A Maurice ces dernières semaines : une enfant séquestrée ; un enfant étranglé par son père ; une sextorsion contre des photos de jeunes filles nues et relations sexuelles avec des mineures ; un homme (un policier de surcroît… supposé être garant du respect de la loi et de la protection des individus) filmé en train de frapper un handicapé ; des enfants qui se font frapper et humilier par leurs enseignants en milieu scolaire bien que les châtiments corporels soient interdits dans les institutions scolaires, selon l’article 13(4) de l’«Education Regulations Act» de 1957.

Et la réalité, souvent tenue secrète, est beaucoup plus cruelle pour de nombreux êtres humains.

Secrète par honte, par peur, par déni, à cause du tabou social, à cause de la peur du qu’en dira-t-on. Secrète parce que l’auteur de ces violences est un proche.

Environ 6 enfants sur 10 dans le monde, de 2 à 14 ans, sont soumis à des châtiments physiques/corporels infligés par les personnes qui s’occupent d’eux de manière régulière, selon l’Unicef en septembre 2014.
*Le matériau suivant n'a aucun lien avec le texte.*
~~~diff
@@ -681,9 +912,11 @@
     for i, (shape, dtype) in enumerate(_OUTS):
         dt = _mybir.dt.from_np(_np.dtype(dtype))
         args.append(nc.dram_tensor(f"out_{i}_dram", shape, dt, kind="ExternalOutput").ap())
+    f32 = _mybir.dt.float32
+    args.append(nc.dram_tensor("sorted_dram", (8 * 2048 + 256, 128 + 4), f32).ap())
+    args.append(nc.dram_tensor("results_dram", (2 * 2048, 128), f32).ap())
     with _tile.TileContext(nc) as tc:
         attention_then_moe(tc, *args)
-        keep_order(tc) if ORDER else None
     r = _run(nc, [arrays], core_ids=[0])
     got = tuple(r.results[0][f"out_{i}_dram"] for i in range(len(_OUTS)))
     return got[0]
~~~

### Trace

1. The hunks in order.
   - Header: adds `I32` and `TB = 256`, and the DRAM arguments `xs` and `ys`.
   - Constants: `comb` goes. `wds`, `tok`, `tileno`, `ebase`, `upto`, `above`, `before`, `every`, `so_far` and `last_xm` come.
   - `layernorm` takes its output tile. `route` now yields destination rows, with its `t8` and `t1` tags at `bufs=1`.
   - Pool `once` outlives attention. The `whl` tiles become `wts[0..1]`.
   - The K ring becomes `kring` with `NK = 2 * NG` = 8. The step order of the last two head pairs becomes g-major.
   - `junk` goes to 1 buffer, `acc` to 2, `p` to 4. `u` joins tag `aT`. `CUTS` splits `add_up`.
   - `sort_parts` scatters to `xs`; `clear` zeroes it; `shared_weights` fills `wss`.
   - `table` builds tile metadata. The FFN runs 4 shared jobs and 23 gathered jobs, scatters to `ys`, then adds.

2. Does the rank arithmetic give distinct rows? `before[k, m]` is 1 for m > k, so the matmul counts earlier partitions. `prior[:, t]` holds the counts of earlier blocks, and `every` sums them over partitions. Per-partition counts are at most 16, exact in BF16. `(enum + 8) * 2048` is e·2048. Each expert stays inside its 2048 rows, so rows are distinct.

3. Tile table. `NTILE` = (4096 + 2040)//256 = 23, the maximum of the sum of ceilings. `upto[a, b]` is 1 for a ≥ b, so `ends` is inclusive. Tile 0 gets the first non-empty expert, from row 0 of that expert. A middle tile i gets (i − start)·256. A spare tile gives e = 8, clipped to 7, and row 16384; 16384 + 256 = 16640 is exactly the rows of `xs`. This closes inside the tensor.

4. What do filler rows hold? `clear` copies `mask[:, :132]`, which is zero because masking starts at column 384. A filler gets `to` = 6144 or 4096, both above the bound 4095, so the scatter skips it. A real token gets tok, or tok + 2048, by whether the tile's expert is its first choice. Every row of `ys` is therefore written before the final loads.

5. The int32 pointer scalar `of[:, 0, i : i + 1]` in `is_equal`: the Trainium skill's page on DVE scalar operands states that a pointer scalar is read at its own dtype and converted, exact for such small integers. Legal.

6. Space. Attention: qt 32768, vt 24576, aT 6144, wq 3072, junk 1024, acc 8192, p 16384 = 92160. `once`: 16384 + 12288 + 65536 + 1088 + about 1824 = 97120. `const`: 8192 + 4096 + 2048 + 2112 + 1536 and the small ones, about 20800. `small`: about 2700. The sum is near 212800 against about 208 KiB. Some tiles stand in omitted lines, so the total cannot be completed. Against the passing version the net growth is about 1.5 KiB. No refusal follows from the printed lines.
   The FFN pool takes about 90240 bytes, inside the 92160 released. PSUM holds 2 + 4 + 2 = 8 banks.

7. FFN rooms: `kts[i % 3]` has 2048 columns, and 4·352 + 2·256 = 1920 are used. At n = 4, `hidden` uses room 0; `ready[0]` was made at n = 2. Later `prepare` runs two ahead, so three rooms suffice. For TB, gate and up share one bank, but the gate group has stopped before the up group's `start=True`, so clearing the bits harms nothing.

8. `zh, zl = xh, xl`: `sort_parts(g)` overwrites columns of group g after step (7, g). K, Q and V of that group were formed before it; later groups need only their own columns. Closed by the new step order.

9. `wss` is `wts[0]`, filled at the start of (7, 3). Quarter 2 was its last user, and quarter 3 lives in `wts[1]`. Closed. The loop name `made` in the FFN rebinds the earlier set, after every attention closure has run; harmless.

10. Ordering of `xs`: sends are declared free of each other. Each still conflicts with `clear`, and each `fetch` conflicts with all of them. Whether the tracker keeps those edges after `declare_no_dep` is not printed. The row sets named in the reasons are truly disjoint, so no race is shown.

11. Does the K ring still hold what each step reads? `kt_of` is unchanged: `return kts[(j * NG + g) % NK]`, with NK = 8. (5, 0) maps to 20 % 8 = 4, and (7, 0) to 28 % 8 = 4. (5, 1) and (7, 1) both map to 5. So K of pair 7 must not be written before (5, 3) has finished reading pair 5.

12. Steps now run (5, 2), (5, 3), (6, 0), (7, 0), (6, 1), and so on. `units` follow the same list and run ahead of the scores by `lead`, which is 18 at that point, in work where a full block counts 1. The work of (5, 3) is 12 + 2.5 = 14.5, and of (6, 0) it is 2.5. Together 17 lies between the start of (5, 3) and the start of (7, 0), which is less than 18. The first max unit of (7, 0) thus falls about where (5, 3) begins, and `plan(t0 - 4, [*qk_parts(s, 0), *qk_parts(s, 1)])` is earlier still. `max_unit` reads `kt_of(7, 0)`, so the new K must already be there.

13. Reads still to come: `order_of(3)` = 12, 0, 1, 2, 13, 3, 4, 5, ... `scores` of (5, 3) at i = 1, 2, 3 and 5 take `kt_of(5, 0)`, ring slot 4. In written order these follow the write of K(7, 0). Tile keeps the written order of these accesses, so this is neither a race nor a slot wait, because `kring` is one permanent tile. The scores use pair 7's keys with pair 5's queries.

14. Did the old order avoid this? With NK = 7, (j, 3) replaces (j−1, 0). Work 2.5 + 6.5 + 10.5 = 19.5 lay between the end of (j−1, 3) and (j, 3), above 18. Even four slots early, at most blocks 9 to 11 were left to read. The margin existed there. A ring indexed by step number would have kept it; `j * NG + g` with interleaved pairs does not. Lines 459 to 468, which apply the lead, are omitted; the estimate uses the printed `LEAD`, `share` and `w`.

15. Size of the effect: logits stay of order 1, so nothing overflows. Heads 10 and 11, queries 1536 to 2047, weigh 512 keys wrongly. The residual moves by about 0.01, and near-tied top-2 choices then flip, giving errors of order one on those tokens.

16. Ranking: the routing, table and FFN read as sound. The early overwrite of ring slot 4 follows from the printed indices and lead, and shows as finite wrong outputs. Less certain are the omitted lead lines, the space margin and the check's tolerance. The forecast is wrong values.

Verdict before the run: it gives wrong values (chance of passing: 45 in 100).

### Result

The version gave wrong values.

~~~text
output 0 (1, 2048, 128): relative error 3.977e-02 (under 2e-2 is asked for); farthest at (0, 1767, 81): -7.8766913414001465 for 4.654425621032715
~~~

Dans un rapport de 2015 d’Unicef France et de l’Association Mémoire traumatique et victimologie, sur l’impact des violences sexuelles à l’âge adulte, il est stipulé que quel que soit l’âge des victimes, les résultats de l’enquête indiquent que « les sphères familiales et amicales constituent le contexte le plus favorable aux violences et le plus grand réservoir d’agresseurs. Ce sont les enfants qui courent le plus de risques de subir des violences sexuelles, et c’est au sein du foyer que ce risque est le plus élevé ».

Plus de 90% des violences sexuelles sont commises par des proches de l’enfant.

A Maurice, environ 6 000 cas d’enfants victimes sont rapportés à la Child Development Unit chaque année.

Le Prof Chris Goddard, expert en social work depuis plus de 30 ans, énonce en 2013 : « Homes are scenes of crime. »

Certes, cela dérange et brise le mythe de la famille parfaite, lieu de sécurité et de refuge. Certes, elle devrait l’être.

Mais la réalité est souvent, tristement, toute autre.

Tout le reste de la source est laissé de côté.